Coronavirus mutations mean catastrophe for Black America

The new variants from the UK, South Africa and Brazil have arrived and COVID-19 is about to get a lot worse in America. It could hit our black communities hardest – unless we come up with a new plan to prevent a potentially catastrophic increase in deaths and long-term illness.

Last year, we quickly learned that the black population was disproportionately suffering compared to most other groups in the United States. About 56,000 Black people have been recorded to lose their lives as a result of COVID-19, and this figure is probably an under-number. This number represents 16 percent of all documented COVID-19 deaths across the country, surpassing the percentage of black Americans in the U.S. population. One in 792 black Americans has died from the coronavirus, about three times as many as among whites. Black people are also much more likely to contract COVID-19 or require hospitalization.

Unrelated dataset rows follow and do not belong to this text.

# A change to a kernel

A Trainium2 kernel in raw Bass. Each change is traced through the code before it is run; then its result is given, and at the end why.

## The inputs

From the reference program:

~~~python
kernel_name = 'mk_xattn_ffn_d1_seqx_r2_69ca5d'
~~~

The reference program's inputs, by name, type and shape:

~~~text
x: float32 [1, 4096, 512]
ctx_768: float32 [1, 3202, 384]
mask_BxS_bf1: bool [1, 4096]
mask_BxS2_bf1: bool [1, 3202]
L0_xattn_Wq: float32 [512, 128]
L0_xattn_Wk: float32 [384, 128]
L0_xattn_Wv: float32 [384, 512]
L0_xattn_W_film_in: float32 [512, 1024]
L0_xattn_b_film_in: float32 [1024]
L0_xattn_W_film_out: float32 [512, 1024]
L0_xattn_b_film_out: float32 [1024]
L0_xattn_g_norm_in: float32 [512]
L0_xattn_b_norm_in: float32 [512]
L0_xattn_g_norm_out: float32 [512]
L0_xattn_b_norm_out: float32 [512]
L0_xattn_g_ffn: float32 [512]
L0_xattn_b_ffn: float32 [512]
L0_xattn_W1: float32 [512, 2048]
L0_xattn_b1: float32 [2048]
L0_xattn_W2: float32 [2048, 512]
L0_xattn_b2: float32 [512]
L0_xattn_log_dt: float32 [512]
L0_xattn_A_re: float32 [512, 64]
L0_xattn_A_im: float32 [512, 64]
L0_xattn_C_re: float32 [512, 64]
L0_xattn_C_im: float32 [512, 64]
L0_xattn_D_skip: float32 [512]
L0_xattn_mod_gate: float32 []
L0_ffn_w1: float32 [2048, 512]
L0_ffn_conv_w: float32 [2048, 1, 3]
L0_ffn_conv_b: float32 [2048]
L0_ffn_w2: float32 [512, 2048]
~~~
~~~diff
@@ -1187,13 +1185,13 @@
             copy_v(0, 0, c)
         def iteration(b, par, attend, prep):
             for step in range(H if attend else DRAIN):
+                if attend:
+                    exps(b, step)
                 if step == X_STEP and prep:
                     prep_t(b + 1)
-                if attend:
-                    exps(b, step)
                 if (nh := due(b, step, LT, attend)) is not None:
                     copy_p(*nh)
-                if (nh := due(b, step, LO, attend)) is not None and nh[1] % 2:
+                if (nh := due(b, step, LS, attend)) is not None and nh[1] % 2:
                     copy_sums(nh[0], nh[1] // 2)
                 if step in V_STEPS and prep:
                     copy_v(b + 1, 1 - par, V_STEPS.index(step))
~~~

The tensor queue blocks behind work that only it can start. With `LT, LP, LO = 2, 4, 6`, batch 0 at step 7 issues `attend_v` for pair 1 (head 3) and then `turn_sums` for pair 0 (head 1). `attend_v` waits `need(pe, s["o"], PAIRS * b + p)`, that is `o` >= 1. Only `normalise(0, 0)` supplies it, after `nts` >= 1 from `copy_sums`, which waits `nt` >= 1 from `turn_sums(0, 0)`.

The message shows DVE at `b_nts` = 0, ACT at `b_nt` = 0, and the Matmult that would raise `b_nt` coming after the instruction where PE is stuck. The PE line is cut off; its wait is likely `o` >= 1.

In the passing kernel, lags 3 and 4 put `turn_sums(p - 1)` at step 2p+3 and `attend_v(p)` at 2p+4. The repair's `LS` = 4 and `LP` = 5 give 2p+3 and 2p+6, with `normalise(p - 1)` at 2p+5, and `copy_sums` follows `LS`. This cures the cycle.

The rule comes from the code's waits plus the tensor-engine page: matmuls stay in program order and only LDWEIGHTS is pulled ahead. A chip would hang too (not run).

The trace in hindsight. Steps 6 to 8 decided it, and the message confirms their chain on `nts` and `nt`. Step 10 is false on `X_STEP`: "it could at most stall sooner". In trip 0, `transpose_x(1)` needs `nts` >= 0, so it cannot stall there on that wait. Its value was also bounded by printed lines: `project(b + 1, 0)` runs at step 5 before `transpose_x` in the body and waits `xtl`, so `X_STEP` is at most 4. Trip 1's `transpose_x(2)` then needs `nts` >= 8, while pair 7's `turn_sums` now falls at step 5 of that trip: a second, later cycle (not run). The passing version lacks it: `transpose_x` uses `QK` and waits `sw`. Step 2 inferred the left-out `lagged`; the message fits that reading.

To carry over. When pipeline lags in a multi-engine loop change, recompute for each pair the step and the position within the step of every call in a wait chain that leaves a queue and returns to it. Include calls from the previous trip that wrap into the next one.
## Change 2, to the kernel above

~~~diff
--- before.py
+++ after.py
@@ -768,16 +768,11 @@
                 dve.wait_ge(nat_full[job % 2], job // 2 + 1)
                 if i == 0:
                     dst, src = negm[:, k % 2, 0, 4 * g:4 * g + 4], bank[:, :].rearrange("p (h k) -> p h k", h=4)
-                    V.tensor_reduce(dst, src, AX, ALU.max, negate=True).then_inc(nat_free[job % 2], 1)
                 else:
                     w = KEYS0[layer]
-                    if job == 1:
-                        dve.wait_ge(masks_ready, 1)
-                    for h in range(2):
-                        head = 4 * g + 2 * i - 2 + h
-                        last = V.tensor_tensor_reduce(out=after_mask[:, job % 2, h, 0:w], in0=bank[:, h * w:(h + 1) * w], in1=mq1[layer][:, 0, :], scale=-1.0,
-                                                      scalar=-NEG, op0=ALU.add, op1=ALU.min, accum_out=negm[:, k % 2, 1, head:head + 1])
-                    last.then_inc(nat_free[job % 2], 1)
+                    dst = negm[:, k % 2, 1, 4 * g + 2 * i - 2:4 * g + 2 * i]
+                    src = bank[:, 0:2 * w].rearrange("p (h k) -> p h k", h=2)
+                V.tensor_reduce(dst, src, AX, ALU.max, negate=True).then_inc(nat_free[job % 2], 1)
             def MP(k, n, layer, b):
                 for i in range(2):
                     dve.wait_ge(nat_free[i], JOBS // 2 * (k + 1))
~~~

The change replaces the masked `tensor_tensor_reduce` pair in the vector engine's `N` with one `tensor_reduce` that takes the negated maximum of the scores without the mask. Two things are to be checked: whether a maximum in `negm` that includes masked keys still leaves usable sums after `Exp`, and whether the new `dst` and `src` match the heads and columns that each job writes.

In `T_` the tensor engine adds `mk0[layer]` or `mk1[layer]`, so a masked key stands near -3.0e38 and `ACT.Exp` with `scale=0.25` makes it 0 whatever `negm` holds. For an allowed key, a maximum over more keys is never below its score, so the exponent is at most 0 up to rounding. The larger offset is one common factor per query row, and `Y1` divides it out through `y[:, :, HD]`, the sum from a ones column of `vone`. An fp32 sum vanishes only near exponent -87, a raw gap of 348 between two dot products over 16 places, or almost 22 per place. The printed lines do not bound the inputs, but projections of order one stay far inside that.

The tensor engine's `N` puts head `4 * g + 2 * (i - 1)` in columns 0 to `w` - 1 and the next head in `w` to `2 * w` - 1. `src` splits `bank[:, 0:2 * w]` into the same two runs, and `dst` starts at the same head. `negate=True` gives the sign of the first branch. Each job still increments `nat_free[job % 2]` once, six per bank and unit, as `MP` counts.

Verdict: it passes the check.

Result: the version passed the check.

Equally troubling, at least early in the pandemic, black Americans seemed to die from COVID-19 at a younger age compared to the rest of the American population. While 13 percent of the white deaths investigated by the CDC were under the age of 65, 30 percent of the non-white deaths fell into that age bracket.

The reasons for the high rate of serious illness and death at a younger age require more in-depth investigation. They are likely to include higher exposure rates due to the essential nature of work in low-income neighborhoods linked to construction sites or small businesses, and possibly viral infections among homeless and detained populations. There are also significant rates of diabetes, hypertension, kidney disease, and obesity among black populations.

The bottom line is that we are losing thousands of black moms, dads, siblings in their 40s, 50s, and early 60s to COVID-19. We are moving into a new reality where, soon, most black people may know personally someone who lost their life to COVID-19.